Capitalism vs. Communism: The Perfect Distraction Link to heading
The 20th century was a century of ideological conflict. The two dominant ideologies of the time were capitalism and communism. While this is a gross butchery of the conflict, it serves well our cursory glance. What we become interested in is the managerial experience and conduct in both ideologies.
Capitalism Link to heading
In capitalism, the managerial class is a product of the separation of ownership and control. The separation of ownership and control is a product of the industrial revolution. A more detailed discussion on the cause of the managerial class within a capitalism awaits us. For now, we must understand that the separation of ownership and control was necessitated by the relative complexity of industrial enterprise. In this paper, capitalist is understood as the owner of capital and nothing more. No deragatory connotation is implied. No longer could a single capitalist manage the affairs of the enterprise. Rather, they were forced to delegate away the responsibliity of management to another group of people. The more the capitalist owned, the more the daunting task of management became reality. It was simply not feasible to supervise all of productive work of their capital. As a class of people, capitalists choice to delegate to a proxy the problem of management. This event is what dawned the separation of ownership and control. And in this separation do we find the genesis of the managerial class. Because of the unbounded nature of management, the managerial class was allowed to grow, often at the expense of other workers. They became de facto owners of the enterprise by virtue of the power they exercised. And it is in this power that they reveled.
Communism Link to heading
The managerial experience differed very little in communism. While certainly the profit motive shrank in importance, the need to manage large enterprise did not. As can be observed in the many cases of practiced communism, the managerial class was well regarded. Large enterprise would always be the bedrock of their necessity and in the absence of capitalist, their respective power could only grow. To say that local politics of day to day management are what shaped the manager’s intuition is a gross understatement. In fact, competition between managers was the norm. And competition between different regions characterized the political landscape. A common trend you will observe is that in competing with each other, they inadvertently expand their domain. This is a common theme in the managerial experience due to the unbounded nature of management. Thus is the vampire of the managerial class able to transcend their wicked fangs over all of humanity.
Do note that lackluster analysis in this section. That is by intention. This paper is not about communism.
Fascism Link to heading
Fascism is a managerial ideology. That should be self-evident from common parlance related to fascism. What should also lead one to suspect the manegerial nature of fascism is the emphasis it places on the management experience. The way a manager runs their respective workplace is like the perfect fascist society. The manager is the dictator of the workplace. This should not in any way be a surprising conclusion. The common experience that many Americans workers have with their respective managers is one of a petty tyrant. The experience is commonly negative because of the unbounded nature of management. While Nazi Germany will evade our analysis, proper examinations of the role of managers in industry and politics exist. The reader is encouraged to read these and see how the death of the profit motive, which also existed in Fascism, did not preclude managers. Rather, it was the perfect environment for them to thrive. They are the peak corporate parasite of all industry.

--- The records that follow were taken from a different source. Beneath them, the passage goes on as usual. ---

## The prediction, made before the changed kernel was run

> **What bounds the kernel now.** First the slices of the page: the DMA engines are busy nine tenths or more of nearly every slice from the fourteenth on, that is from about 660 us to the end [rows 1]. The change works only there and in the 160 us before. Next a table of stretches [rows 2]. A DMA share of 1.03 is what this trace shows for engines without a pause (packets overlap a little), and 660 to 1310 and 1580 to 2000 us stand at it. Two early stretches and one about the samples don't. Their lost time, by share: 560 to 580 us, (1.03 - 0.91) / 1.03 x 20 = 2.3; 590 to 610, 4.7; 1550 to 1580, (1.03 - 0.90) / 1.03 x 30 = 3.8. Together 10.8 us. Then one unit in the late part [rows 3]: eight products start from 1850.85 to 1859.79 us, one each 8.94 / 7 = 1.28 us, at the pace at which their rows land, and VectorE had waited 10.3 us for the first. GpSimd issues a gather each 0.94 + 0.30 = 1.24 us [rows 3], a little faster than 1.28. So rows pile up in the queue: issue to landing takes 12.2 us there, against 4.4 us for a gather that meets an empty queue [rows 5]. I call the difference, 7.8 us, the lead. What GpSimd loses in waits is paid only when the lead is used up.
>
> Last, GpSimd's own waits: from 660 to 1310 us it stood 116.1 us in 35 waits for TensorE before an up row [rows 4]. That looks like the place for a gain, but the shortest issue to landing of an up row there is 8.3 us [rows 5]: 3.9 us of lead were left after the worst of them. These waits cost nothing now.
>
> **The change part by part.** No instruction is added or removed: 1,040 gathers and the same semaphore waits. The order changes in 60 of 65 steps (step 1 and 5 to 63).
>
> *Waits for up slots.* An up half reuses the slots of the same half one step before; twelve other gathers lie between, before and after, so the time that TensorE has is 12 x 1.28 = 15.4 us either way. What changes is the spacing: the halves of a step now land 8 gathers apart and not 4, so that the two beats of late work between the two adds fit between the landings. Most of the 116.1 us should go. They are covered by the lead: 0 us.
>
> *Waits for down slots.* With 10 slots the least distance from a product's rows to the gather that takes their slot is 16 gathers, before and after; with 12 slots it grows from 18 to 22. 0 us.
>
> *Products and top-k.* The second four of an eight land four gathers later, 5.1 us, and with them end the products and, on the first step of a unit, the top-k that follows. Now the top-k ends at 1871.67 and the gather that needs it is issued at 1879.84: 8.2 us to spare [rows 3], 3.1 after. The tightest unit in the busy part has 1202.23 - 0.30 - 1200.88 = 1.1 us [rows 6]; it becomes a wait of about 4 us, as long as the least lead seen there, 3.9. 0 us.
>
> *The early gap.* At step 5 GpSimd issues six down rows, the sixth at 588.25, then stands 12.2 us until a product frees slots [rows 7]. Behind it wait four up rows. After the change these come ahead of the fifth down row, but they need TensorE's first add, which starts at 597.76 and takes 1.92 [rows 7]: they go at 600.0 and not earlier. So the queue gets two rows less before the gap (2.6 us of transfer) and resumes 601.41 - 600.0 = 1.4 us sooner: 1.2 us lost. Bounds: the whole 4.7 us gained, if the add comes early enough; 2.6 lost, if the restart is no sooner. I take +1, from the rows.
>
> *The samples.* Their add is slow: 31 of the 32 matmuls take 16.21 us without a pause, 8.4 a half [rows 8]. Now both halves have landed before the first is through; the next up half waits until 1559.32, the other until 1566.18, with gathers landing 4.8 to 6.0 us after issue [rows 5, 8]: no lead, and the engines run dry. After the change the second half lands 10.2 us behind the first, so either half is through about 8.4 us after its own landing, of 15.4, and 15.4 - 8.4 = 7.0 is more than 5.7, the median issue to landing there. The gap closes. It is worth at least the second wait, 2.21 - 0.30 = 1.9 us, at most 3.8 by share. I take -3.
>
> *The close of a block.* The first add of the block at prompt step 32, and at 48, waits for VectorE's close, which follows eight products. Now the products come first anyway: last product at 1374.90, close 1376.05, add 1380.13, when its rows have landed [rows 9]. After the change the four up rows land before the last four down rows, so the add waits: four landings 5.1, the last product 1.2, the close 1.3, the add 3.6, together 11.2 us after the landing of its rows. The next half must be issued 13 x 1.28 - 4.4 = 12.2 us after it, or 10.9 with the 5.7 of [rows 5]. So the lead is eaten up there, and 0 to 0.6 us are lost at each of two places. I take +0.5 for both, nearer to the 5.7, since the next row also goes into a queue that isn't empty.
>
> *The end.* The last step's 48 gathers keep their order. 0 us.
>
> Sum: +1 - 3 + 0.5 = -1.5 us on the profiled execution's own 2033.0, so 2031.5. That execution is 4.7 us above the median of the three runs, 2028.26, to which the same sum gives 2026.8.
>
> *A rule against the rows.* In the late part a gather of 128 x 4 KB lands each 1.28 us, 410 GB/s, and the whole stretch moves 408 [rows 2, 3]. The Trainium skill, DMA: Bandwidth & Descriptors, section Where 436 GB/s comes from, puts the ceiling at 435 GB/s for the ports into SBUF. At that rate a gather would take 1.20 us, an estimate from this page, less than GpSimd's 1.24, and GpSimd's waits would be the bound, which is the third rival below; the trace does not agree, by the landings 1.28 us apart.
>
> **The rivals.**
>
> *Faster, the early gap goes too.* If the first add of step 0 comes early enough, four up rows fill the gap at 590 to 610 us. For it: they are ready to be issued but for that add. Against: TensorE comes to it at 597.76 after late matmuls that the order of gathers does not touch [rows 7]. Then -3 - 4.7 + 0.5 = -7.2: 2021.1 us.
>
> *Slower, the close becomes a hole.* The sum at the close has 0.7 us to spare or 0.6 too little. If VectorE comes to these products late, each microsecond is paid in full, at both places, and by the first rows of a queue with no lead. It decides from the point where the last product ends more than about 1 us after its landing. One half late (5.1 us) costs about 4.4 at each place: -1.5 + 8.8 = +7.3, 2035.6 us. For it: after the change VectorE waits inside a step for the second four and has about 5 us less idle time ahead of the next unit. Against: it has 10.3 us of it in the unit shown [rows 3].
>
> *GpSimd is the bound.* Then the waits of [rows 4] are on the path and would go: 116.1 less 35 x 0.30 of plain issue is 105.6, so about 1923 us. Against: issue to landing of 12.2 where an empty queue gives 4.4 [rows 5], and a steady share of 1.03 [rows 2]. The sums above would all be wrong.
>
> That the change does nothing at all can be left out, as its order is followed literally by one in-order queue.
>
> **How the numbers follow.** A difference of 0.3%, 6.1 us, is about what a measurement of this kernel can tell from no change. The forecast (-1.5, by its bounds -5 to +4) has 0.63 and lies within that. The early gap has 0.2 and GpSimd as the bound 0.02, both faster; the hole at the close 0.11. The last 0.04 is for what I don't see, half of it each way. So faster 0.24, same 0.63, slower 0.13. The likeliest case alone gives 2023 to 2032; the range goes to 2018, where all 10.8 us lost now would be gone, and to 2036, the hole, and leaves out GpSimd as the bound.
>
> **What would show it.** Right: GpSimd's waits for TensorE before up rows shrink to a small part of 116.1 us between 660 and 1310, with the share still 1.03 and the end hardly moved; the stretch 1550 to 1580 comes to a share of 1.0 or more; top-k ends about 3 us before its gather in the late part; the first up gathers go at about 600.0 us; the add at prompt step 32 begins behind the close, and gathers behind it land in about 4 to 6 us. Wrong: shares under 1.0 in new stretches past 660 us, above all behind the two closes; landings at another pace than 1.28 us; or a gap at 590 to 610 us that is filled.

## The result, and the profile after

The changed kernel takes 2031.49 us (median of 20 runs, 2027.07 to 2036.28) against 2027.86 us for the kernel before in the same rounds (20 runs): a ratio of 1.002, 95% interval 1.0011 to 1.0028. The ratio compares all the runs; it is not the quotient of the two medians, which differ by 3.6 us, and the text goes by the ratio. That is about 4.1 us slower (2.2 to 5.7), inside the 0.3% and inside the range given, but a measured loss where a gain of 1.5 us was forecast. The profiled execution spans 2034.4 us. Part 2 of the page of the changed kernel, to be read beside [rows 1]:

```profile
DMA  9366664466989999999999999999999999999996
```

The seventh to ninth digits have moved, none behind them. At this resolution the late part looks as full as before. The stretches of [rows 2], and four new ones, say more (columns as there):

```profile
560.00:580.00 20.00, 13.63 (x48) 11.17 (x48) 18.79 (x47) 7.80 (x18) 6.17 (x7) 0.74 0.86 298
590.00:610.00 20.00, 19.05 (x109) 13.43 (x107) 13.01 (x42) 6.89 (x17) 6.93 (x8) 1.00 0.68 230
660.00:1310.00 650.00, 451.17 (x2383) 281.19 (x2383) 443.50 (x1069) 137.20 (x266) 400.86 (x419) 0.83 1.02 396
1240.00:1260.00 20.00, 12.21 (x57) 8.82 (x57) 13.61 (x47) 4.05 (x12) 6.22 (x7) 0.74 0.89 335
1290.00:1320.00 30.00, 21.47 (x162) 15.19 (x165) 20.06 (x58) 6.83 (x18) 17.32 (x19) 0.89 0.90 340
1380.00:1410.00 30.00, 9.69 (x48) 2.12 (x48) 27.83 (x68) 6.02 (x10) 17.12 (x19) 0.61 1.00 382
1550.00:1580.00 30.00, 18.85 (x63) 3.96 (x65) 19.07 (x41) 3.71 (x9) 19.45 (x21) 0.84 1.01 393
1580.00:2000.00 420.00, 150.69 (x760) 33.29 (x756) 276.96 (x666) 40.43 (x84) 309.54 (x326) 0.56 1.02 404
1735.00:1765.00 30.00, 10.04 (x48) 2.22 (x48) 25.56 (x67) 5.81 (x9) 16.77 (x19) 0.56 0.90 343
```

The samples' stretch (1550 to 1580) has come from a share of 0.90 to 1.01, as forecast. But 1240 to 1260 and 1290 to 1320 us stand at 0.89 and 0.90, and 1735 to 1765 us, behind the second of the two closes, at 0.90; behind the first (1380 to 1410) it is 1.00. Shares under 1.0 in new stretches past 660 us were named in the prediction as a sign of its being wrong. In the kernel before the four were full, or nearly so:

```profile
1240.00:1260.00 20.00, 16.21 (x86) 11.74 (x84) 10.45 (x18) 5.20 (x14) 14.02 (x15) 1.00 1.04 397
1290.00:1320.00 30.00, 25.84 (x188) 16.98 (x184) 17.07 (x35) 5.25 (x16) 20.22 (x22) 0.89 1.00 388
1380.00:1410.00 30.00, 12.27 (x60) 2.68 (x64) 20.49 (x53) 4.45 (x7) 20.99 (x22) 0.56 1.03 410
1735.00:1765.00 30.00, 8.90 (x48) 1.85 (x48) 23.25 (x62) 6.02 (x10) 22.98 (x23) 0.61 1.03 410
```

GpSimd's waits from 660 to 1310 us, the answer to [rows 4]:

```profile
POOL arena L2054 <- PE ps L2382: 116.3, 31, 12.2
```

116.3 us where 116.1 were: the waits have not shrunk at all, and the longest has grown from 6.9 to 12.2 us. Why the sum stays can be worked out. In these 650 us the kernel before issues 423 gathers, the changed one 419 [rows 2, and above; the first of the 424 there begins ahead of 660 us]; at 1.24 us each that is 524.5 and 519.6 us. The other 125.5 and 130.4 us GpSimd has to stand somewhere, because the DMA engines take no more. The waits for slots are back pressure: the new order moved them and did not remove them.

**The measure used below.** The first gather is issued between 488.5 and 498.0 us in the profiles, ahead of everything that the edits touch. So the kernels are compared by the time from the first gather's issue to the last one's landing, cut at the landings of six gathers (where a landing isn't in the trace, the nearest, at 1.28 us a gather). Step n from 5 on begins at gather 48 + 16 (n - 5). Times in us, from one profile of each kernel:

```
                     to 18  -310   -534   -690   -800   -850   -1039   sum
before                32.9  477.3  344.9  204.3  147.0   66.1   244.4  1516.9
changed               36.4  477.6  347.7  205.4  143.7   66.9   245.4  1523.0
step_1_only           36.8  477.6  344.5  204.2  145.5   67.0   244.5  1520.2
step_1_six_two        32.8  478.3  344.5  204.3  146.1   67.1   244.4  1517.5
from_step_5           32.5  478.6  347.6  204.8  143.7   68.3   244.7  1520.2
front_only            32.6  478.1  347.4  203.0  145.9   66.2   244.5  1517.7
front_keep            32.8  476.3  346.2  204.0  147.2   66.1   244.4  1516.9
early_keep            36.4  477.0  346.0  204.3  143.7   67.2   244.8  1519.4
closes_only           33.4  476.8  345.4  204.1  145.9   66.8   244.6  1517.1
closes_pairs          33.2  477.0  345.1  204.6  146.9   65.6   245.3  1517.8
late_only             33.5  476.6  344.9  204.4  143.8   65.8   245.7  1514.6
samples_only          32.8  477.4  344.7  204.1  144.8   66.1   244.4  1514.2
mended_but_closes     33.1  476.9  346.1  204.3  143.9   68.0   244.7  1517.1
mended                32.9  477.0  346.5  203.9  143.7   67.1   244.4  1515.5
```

Motivating Musings over the Managerial Experience Link to heading
But why muse over the managerial class? Certainly, would an exhaustive analysis of the managerial class reveal anything novel? I think so. Beyond such a speculative impetus, analysis of the managerial class has suffered from lack of development compared to other institutions. This is evident from the lack of public consciousness over managers as a class and commensurate understanding of their influence. Common discussion that prevail tend to overemphasis the role of the capitalists and diminish the role of managers. While it is natural to fail to appreciate this role as most people’s understanding of a manager is exhausted by their respective profession, it does not tell the full story. Surely, the manager class has participated in shaping the contours of the public consciousness. And in this shaping, they have chosen, whether intimately conscious of their endeavor or not, to obscure their own role. Their obscurity is well known. One imagines a similar situation occurred in the late 19th century with the rise of the capitalist class. The rise of a new class of power brokers is always traumatic to those they dislocate. And the managers are no different. The capitalists would at times spend large sums of money to propagandize their own role and rehabilitate their image in the public eye. Preferred to this however would be obscurity. Ultimately, the capitalists have no convincing argument motivating why their power should continue to accrue unabated. And such is the situation that we find with the managerial class.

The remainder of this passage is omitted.